This is an experimental fork of python-docx with extensions to handle more of the full OOXML (.docx) format.
The upstream python-docx library provides excellent support for basic document operations. This fork extends it with read support for advanced features commonly found in real-world Word documents.
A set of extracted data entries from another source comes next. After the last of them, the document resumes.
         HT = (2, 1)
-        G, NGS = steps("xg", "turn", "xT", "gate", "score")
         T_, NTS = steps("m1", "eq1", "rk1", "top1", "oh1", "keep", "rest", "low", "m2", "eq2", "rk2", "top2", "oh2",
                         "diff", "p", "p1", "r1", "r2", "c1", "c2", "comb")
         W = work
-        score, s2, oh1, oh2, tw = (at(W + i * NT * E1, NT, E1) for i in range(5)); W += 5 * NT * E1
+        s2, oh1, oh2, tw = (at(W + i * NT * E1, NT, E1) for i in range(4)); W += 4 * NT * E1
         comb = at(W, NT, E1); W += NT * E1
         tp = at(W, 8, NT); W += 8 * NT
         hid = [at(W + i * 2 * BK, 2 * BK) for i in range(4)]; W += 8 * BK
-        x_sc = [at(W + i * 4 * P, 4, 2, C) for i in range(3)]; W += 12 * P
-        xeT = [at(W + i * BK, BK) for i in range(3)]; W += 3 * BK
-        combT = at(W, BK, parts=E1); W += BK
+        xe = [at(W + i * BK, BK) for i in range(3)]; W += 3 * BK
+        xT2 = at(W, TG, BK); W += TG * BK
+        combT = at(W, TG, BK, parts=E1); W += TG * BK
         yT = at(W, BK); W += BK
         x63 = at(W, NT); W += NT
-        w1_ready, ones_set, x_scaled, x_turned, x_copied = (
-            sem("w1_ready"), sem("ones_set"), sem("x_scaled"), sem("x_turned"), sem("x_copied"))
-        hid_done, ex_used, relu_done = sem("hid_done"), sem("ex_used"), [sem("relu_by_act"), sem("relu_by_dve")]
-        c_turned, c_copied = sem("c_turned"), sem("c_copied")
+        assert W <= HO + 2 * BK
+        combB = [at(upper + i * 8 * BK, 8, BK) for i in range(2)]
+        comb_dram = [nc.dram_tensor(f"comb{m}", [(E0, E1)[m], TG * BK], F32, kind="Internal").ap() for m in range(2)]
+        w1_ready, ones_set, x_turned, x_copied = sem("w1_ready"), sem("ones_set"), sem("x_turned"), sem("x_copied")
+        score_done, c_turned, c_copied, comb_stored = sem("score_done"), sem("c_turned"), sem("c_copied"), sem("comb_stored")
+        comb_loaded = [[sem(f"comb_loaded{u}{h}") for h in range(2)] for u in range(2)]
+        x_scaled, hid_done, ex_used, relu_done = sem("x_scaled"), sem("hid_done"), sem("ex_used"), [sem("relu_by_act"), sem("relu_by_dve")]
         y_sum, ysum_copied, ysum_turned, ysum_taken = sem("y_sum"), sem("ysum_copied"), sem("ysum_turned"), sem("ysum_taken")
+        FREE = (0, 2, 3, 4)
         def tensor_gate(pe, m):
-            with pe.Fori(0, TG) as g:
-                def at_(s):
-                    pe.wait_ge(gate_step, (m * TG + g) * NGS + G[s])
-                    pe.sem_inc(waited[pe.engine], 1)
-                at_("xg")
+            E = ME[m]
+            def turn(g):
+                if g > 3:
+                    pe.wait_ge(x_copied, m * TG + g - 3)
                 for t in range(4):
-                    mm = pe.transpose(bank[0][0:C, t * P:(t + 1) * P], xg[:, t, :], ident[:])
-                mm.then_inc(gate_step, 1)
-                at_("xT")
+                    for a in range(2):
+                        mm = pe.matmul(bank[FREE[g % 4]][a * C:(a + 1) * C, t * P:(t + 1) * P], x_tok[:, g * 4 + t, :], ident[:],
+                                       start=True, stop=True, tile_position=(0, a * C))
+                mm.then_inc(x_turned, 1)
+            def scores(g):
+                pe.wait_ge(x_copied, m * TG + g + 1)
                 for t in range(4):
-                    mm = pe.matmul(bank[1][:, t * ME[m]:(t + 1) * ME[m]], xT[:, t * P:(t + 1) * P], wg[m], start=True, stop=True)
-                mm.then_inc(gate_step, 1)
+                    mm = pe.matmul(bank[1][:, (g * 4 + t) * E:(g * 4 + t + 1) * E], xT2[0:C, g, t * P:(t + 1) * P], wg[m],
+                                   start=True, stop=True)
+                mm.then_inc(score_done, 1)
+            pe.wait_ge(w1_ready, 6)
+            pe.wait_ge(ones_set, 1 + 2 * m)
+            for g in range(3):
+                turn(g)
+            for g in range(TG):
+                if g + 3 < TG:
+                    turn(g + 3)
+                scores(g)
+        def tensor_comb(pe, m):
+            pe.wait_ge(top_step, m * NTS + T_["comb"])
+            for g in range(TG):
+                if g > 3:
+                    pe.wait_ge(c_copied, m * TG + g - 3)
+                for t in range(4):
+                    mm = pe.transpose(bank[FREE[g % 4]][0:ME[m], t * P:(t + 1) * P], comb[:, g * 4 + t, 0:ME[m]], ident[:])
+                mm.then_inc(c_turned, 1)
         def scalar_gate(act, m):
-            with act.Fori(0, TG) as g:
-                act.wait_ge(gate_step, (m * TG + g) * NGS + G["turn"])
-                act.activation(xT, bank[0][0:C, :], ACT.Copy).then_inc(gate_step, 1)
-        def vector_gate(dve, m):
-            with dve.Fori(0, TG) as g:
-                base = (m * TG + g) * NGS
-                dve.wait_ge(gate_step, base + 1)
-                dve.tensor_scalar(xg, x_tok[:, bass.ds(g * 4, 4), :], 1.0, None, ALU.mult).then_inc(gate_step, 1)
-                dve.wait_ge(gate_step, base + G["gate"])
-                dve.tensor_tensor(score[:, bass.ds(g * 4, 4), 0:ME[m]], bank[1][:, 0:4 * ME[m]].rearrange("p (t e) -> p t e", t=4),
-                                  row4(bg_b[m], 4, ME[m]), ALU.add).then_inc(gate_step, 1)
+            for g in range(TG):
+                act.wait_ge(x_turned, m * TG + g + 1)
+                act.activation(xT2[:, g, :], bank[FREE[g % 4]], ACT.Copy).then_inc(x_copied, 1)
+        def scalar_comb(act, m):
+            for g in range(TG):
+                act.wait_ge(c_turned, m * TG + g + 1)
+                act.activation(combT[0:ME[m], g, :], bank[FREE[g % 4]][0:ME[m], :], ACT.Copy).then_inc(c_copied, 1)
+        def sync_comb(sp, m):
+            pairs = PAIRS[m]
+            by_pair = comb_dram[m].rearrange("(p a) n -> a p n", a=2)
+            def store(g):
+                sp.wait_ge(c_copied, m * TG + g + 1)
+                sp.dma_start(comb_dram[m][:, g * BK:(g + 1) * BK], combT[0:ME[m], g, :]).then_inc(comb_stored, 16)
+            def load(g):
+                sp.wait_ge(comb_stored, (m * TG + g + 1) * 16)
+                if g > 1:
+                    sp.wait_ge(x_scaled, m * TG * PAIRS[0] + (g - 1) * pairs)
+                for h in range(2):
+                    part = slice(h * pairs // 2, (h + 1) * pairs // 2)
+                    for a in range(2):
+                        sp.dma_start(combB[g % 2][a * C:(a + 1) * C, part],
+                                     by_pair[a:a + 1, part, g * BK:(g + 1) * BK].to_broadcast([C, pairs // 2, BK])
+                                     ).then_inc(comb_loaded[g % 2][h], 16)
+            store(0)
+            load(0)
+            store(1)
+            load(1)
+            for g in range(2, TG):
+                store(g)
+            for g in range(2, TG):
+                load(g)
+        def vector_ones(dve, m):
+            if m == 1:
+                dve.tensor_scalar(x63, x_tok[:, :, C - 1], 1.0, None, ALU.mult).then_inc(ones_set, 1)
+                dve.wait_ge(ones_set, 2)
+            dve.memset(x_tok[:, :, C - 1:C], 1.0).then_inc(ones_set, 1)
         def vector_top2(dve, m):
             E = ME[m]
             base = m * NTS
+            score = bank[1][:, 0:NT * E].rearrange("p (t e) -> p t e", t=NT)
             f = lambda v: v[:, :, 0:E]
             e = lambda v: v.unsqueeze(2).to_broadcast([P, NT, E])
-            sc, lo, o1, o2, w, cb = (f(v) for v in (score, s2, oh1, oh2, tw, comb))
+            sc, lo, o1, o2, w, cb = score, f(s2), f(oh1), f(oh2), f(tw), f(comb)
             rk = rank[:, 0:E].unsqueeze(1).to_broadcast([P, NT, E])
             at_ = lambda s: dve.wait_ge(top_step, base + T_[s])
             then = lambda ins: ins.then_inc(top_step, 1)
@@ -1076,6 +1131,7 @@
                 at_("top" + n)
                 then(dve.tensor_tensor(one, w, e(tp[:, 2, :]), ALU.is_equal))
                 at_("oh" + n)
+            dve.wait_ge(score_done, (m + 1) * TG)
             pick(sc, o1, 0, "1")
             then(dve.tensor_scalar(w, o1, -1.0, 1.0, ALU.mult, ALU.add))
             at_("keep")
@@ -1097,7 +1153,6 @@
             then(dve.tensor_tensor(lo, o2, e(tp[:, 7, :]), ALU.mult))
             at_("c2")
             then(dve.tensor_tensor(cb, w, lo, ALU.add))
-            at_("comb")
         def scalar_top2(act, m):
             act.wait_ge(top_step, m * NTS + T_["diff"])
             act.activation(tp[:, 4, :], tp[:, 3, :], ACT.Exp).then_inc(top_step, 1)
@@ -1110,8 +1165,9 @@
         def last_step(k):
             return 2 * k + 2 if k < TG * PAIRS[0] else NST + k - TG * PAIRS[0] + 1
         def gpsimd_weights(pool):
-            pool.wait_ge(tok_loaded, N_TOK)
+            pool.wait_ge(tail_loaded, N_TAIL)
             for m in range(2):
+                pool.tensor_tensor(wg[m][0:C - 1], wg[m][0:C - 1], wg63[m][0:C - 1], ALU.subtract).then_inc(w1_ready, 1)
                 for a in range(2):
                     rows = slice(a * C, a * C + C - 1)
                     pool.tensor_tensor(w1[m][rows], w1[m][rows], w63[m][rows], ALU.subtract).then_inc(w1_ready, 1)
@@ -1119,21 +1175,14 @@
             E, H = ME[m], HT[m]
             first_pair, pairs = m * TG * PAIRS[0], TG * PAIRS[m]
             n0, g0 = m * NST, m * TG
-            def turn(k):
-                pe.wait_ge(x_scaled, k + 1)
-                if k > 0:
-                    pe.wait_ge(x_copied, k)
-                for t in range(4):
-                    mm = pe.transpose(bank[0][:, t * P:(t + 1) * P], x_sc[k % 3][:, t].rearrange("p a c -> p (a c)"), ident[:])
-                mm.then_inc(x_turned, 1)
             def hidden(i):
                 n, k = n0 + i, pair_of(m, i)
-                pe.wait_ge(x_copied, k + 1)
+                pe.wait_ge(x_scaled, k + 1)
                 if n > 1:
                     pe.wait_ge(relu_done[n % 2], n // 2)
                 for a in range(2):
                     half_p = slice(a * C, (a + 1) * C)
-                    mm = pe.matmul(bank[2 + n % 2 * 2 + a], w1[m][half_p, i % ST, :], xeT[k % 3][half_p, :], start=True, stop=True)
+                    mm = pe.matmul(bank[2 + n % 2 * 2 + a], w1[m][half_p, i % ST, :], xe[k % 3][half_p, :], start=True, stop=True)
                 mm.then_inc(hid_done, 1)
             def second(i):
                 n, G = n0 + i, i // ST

This fork adds the following capabilities:
| Feature | Read | Write | Description |
|---|---|---|---|
| Content Controls (SDT) | ✓ | ✓ | Structured document tags - text, date, dropdown, comboBox types |
| Fields | ✓ | ✓ | Simple and complex fields - PAGE, DATE, TOC, REF, HYPERLINK, etc. |
| Footnotes & Endnotes | ✓ | ✓ | Full paragraph and table support in notes |
| Bookmarks | ✓ | ✓ | Named locations with rename/delete support |
| Track Changes | ✓ | ✓ | Insertions/deletions with accept/reject support |
| Floating Images | ✓ | ✓ | Anchored shapes with full modification support |
| Text Boxes | ✓ | ✓ | Content in mc:AlternateContent elements |
| Themes | ✓ | ✓ | Theme colors and fonts (read and modify) |
| Comments | ✓ | ✓ | Comment threads with author metadata |
| SVG Images | ✓ | Recognition and parsing of SVG files | |
| Math Equations | ✓ | ✓ | OMML equations with creation and iteration |
| Charts | ✓ | Embedded chart detection and access | |
| SmartArt | ✓ | SmartArt diagram detection and access | |
| Custom XML | ✓ | ✓ | Custom XML parts with read/write support |
| Modern Namespaces | ✓ | Word 2013+ namespaces (w14, w15, w16, etc.) | |
| Conformance Detection | ✓ | Detect Strict vs Transitional, Word version |
pip install git+https://github.com/sverker/python-docx.git@xtend>>> from docx import Document
>>> document = Document()
>>> document.add_paragraph("It was a dark and stormy night.")
<docx.text.paragraph.Paragraph object at 0x10f19e760>
>>> document.save("dark-and-stormy.docx")
>>> document = Document("dark-and-stormy.docx")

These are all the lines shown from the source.